Items listed in a dataset:
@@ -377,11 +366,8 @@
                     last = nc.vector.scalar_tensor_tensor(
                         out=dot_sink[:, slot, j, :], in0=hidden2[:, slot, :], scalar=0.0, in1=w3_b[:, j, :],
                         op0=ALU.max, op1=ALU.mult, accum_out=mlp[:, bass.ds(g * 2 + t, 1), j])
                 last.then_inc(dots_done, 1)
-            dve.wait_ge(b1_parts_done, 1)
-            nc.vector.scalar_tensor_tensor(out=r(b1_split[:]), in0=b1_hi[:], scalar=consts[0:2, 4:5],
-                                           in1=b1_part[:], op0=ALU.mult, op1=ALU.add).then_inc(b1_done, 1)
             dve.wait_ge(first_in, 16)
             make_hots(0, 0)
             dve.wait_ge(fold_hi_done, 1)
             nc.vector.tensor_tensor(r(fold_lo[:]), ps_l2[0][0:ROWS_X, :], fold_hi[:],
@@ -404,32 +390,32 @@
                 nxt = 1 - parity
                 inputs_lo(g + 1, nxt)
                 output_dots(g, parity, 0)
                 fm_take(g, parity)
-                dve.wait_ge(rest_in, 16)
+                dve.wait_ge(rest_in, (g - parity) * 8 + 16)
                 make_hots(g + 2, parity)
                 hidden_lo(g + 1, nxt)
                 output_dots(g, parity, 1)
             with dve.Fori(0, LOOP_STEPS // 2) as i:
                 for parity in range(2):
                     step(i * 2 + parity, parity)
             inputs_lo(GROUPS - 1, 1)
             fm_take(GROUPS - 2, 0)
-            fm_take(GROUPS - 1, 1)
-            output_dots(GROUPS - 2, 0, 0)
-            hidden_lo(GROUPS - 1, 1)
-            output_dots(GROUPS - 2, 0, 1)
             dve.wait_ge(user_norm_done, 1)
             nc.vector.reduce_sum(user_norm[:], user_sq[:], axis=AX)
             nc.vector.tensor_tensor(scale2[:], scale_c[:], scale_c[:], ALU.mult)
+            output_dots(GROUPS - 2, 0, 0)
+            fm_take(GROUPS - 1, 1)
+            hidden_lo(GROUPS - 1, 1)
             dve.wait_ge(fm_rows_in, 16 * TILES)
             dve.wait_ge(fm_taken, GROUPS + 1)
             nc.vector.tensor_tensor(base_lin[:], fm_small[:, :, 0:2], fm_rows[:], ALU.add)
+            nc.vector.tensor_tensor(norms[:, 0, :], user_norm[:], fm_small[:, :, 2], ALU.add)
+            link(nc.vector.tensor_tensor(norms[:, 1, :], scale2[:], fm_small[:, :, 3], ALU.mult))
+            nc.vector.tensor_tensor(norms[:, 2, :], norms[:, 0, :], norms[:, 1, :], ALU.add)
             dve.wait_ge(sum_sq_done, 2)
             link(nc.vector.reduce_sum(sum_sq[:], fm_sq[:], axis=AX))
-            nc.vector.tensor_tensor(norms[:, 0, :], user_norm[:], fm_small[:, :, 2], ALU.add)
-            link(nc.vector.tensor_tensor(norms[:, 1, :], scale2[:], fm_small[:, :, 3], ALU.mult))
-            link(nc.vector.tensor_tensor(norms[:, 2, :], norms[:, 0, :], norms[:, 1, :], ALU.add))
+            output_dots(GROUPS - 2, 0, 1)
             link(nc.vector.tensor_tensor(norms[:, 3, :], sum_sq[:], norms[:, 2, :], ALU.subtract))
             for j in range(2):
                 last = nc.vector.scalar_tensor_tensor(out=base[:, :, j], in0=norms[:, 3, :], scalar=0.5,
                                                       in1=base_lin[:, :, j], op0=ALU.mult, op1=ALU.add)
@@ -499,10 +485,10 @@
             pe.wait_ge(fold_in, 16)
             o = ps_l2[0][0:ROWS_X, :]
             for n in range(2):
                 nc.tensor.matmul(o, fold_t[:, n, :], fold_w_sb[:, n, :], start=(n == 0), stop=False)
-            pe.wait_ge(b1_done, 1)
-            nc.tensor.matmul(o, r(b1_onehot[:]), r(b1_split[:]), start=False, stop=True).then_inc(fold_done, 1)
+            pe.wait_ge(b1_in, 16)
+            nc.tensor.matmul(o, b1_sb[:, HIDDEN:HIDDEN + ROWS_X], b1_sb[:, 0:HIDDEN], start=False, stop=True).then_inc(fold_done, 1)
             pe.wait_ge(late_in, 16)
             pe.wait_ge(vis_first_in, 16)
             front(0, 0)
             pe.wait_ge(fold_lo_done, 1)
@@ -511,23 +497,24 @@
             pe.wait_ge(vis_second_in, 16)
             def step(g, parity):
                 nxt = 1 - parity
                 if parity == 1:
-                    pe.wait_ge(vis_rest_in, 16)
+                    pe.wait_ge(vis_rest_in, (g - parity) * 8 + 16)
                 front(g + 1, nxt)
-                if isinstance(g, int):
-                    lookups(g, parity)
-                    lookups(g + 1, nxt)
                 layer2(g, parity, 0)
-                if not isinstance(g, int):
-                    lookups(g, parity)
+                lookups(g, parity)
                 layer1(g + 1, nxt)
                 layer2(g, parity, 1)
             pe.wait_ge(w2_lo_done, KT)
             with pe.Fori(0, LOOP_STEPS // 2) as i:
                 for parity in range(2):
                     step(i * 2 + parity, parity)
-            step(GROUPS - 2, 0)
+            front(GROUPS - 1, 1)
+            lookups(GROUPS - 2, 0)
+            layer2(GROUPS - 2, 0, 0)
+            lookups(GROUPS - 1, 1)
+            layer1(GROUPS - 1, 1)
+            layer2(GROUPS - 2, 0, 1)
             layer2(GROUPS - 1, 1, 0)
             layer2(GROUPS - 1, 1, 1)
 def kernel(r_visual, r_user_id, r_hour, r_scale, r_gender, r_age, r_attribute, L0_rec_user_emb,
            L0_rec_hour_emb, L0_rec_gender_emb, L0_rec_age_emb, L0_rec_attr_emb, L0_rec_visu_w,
==
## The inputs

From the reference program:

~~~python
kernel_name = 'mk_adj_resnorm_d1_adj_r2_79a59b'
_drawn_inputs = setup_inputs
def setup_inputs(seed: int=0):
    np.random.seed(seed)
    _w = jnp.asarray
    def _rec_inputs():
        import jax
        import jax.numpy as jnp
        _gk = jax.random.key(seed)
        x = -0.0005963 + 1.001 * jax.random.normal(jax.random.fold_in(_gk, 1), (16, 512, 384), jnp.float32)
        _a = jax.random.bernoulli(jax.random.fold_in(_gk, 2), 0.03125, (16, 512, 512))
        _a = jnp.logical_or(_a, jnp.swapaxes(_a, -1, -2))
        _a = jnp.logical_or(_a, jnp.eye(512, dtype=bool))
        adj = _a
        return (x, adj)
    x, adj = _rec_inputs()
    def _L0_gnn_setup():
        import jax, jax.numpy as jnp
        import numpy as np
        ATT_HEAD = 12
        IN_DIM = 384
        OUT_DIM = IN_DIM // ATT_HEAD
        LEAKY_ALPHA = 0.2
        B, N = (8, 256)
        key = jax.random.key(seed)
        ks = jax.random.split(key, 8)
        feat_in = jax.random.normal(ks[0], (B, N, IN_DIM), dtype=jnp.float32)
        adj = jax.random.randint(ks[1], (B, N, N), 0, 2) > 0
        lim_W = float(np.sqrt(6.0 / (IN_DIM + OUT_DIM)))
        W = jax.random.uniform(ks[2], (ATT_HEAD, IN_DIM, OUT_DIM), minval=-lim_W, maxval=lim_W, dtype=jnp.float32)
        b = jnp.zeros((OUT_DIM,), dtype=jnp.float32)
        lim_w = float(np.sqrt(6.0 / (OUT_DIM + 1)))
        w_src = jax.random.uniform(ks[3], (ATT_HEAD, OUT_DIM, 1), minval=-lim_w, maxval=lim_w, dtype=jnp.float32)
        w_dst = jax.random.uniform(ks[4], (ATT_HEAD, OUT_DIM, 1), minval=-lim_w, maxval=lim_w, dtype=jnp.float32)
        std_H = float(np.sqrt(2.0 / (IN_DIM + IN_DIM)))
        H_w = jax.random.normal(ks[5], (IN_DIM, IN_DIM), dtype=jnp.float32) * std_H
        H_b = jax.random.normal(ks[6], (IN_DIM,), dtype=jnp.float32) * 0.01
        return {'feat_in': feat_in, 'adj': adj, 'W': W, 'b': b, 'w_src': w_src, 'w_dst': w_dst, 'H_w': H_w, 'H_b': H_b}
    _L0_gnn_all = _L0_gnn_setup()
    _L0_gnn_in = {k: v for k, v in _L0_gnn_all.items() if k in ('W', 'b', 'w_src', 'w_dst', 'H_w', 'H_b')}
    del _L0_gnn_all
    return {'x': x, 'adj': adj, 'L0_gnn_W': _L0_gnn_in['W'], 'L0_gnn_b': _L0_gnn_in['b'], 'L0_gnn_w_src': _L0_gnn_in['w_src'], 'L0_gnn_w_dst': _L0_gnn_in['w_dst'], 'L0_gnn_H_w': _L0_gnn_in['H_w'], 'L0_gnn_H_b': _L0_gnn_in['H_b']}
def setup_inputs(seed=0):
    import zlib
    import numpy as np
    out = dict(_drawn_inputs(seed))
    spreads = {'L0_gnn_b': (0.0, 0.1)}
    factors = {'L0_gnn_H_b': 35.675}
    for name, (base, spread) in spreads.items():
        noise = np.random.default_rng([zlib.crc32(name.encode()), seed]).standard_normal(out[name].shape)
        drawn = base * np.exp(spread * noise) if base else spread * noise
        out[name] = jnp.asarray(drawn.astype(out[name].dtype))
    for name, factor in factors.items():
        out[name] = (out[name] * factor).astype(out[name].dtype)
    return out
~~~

### [ASSIGNMENT]
Since only the total is wanted, work out how many lines of the data above contain "with" and state it alone.

### [EXERCISE RESULT]
2